Google Recognizes Android Security Dilemma
The tech giant has been aware that the command line in question is problematic. It may have obvious value to different kinds of malware, but it’s undoubtedly necessary to less malicious apps. The fact is that safe apps like Facebook and others need the command to function.
Seeing a potential for abuse, the Android OS-maker has put in place a safety valve years ago: only apps downloaded from Google Play store can use SYSTEM_ALERT_WINDOW. Google simply polices apps shown in the Play store and blocks any app misusing the command.
Flaw in the Plan
Google vetting apps in the Play store allows the company to block any apps abusing the command line. That’s why the Mountain View giant confidently claims that it can keep most Android devices malware-free by means of its unique security measure.
Reports reveal, however, that Google Play isn’t the only place people download apps for their Android smartphones and tablets. The Play store may be where most US and European users download their apps, but there are parts of the world where the Android store is either blocked due to local restrictions or simply unavailable. In some cases, people just prefer downloading mobile programs from unofficial, mostly unknown sources.
Android System May Be Vulnerable
Despite Google’s claims of Android security, we’ve seen a fair share of malware consistently slipping through the radar. Gooligan, WannaCry, and other less known threats are clear evidence of this fact.
With all these things considered, it may be safe to say that all current Android versions may be open to cyber attacks. Most malware creators targeting Android have widely exploited the system’s permission vulnerability and it may only be a matter of time when the next, big Android malware hits.
Long-Running Android Security Flaw
This permission vulnerability began way back when Android Marshmallow was introduced in 2015.
After Check Point uncovered the Android security flaw, it immediately reported the vulnerability to Google.
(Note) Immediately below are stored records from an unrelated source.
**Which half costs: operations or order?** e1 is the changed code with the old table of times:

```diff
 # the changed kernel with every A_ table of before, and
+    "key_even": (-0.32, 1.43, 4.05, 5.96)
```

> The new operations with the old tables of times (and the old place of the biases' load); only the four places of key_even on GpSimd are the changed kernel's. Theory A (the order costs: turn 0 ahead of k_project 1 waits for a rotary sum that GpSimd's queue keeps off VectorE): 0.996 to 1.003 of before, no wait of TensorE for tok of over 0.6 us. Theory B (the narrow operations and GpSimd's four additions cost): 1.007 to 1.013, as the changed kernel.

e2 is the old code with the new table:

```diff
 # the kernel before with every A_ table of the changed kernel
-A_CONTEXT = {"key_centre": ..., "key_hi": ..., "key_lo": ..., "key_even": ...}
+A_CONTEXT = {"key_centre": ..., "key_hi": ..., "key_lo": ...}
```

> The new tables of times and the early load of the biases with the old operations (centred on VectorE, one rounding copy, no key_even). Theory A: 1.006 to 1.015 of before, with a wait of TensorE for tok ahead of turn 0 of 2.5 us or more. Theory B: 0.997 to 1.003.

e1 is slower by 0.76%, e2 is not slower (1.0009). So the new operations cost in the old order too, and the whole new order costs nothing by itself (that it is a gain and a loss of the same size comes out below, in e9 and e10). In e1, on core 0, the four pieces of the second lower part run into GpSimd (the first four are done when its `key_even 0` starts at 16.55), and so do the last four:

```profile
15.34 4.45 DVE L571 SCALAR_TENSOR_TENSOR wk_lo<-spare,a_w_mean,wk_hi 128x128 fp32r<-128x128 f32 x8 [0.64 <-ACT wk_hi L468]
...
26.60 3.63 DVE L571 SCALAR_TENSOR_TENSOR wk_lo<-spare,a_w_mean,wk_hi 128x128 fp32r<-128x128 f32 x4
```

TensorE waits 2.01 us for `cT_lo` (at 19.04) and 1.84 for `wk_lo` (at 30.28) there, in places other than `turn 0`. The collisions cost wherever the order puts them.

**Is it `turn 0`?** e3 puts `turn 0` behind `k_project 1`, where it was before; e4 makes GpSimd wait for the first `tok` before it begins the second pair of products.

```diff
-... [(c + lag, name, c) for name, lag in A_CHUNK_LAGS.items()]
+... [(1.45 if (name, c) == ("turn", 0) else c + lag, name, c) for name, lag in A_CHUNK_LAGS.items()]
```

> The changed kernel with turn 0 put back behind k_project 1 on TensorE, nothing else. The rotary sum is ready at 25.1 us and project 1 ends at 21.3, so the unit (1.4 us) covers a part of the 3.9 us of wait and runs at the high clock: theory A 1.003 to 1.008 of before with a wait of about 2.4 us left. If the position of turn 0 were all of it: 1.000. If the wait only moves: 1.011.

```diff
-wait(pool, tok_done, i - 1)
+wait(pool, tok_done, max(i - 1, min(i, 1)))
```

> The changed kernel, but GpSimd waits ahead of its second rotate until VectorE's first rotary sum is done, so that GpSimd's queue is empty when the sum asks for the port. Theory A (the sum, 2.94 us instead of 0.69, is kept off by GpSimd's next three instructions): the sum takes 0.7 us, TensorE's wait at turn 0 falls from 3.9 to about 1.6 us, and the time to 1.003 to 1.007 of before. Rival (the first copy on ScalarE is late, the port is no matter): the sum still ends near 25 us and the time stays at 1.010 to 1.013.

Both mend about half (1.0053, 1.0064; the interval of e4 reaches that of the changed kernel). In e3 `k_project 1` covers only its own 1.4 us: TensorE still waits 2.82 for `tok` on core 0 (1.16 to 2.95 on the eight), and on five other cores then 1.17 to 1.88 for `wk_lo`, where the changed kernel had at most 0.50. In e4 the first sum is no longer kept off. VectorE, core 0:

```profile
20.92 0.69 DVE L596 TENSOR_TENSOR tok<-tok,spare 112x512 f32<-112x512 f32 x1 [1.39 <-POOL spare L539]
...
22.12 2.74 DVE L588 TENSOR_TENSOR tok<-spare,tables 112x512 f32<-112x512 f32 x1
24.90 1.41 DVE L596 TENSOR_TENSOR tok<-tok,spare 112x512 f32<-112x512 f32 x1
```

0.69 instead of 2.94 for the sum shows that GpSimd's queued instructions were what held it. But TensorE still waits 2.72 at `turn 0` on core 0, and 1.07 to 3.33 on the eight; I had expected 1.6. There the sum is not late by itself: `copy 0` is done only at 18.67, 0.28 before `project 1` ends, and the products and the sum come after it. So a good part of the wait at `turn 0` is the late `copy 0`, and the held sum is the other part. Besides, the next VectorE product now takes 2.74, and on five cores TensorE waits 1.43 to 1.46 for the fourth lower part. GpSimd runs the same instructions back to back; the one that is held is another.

The tech giant responded, saying that the issue is already being dealt with. The company adds that it would only be patched in the next Android version release (‘Android O’), which is coming in a few months.
Protecting Your Android Device
The good news is that keeping Android malware at bay is a matter of common sense. Staying within Google’s folds could pretty much keep you safe from almost all cyber threats out there. Venture into unknown territory and you could be in danger in no time.
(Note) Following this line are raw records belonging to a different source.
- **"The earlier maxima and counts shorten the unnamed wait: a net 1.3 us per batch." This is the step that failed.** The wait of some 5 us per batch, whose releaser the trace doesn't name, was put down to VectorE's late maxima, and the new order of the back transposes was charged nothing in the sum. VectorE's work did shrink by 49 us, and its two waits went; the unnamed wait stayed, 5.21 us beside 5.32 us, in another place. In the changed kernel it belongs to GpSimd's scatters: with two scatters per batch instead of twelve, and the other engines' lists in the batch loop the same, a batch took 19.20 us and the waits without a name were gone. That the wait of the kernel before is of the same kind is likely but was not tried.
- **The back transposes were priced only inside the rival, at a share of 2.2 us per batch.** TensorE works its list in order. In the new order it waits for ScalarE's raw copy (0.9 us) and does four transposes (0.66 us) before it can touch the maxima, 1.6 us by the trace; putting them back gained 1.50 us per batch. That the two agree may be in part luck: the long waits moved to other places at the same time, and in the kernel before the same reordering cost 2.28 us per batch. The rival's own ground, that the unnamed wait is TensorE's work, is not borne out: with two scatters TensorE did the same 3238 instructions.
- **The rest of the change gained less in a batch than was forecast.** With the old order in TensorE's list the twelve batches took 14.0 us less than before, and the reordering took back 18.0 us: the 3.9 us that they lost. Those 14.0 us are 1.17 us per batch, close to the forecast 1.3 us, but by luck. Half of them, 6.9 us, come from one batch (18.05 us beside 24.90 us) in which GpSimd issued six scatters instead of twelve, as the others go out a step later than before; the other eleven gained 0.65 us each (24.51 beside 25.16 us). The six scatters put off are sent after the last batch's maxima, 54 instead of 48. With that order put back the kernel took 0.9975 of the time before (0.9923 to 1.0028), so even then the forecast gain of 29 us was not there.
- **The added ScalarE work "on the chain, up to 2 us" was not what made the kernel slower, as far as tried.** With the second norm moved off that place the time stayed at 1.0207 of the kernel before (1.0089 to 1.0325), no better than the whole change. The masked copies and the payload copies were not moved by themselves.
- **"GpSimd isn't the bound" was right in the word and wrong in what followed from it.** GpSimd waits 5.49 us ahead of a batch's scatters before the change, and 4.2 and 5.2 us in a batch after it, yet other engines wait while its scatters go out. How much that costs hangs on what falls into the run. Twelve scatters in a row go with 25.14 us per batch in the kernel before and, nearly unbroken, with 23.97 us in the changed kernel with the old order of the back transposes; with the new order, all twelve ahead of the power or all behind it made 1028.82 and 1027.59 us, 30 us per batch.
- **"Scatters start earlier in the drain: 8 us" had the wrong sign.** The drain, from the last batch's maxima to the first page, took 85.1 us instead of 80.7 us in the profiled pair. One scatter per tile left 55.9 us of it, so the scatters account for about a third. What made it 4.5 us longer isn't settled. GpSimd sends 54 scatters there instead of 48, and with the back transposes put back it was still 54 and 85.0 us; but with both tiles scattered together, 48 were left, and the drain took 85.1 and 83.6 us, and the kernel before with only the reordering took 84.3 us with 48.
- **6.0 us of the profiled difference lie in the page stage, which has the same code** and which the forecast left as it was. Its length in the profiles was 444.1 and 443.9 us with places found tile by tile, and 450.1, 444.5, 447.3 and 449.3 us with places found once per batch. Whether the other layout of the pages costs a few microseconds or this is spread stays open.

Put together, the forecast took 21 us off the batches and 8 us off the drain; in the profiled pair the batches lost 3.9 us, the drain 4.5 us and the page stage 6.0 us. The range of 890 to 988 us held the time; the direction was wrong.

So, how do you keep your Android gadgets malware-free? Here are the basics:
- Be vigilant with app permissions. While Play store makes information on app permissions publicly accessible before you can download any app, most of us probably don’t read them. We all should. Although Android apps aren’t exactly malware, some might be snooping on your data. If a weather app is asking you access to your contacts list, be a little skeptical about downloading it.
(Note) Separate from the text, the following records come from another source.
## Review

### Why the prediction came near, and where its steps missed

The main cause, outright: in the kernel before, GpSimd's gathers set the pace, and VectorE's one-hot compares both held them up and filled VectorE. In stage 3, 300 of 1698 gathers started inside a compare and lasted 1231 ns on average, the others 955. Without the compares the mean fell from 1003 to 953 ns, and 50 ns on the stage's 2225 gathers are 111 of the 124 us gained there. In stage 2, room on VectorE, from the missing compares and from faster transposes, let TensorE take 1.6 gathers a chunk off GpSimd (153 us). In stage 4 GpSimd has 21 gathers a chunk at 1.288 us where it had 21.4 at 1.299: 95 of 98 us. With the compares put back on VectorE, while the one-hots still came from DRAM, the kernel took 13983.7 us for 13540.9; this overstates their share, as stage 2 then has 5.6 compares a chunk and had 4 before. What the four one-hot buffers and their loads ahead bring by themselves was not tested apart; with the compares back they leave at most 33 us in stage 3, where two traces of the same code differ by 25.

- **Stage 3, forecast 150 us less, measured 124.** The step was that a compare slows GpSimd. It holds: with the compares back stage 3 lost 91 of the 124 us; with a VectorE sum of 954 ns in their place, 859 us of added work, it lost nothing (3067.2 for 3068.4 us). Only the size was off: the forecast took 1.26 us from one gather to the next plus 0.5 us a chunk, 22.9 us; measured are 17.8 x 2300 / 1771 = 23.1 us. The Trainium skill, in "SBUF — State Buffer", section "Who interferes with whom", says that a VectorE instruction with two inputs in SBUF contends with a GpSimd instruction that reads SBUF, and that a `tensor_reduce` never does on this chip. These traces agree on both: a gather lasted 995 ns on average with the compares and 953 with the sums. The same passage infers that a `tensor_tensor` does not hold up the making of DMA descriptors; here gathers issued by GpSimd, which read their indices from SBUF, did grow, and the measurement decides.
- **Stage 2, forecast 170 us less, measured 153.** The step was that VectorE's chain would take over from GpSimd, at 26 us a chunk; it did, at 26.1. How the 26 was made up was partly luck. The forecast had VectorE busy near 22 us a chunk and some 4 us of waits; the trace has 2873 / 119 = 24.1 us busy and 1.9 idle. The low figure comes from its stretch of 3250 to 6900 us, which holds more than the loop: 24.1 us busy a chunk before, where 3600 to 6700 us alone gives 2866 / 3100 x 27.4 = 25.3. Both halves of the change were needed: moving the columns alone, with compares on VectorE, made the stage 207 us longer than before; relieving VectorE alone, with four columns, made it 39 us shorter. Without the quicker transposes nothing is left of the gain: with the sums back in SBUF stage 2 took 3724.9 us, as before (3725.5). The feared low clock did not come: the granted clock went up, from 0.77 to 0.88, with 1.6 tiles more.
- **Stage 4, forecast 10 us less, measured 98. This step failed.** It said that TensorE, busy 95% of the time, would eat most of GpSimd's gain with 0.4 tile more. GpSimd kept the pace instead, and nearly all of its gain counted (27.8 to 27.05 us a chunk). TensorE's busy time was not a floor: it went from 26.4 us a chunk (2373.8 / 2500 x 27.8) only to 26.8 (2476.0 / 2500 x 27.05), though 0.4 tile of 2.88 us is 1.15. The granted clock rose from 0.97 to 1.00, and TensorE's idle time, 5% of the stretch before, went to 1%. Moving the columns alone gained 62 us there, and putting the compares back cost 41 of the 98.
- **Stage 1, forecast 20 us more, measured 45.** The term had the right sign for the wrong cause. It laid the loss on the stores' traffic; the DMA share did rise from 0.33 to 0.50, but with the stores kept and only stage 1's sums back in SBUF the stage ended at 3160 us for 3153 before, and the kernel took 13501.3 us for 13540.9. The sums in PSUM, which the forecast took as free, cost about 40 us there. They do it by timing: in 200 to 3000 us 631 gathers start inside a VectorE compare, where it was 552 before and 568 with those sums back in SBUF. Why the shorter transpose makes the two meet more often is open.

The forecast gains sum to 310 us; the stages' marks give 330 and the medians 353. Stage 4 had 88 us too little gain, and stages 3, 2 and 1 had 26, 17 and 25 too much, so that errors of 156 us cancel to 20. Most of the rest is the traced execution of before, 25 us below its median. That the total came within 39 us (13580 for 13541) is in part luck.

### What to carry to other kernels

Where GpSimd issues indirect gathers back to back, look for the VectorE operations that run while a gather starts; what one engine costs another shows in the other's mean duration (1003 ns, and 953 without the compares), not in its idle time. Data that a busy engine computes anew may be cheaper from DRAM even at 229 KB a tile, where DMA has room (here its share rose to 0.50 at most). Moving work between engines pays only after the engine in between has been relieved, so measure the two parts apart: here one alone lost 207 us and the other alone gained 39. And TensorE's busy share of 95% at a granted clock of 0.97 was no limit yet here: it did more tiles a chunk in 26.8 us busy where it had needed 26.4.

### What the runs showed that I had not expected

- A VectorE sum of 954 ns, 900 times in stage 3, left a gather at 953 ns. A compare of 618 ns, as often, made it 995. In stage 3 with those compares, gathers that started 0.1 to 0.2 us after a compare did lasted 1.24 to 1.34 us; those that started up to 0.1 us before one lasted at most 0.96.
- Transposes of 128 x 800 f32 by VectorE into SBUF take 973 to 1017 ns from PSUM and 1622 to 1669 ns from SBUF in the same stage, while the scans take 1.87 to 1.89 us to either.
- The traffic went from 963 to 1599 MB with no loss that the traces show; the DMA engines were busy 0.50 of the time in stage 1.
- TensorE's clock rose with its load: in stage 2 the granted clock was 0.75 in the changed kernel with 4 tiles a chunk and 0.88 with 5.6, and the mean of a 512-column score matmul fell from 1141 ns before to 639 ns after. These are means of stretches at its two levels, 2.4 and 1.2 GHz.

- Disallow installation from unknown sources. In theory, your Android device’s first line of defense is simply you not messing around with its default security settings. To check if this setting is in place, navigate to Settings > Security > Unknown Sources. The checkbox to the right of this option has to be kept unticked.
- Don’t root your Android device. Rooting your Android tablet or phone is basically running the device in administrator mode. Sure, it opens your device to a world of features and possibilities, but it’s a security risk than anything else. A lot of malware need root access to function and a rooted device makes you extra vulnerable to cyber attacks.
With Android security patches still on their way, hopefully no other major malware strikes our Android devices by then.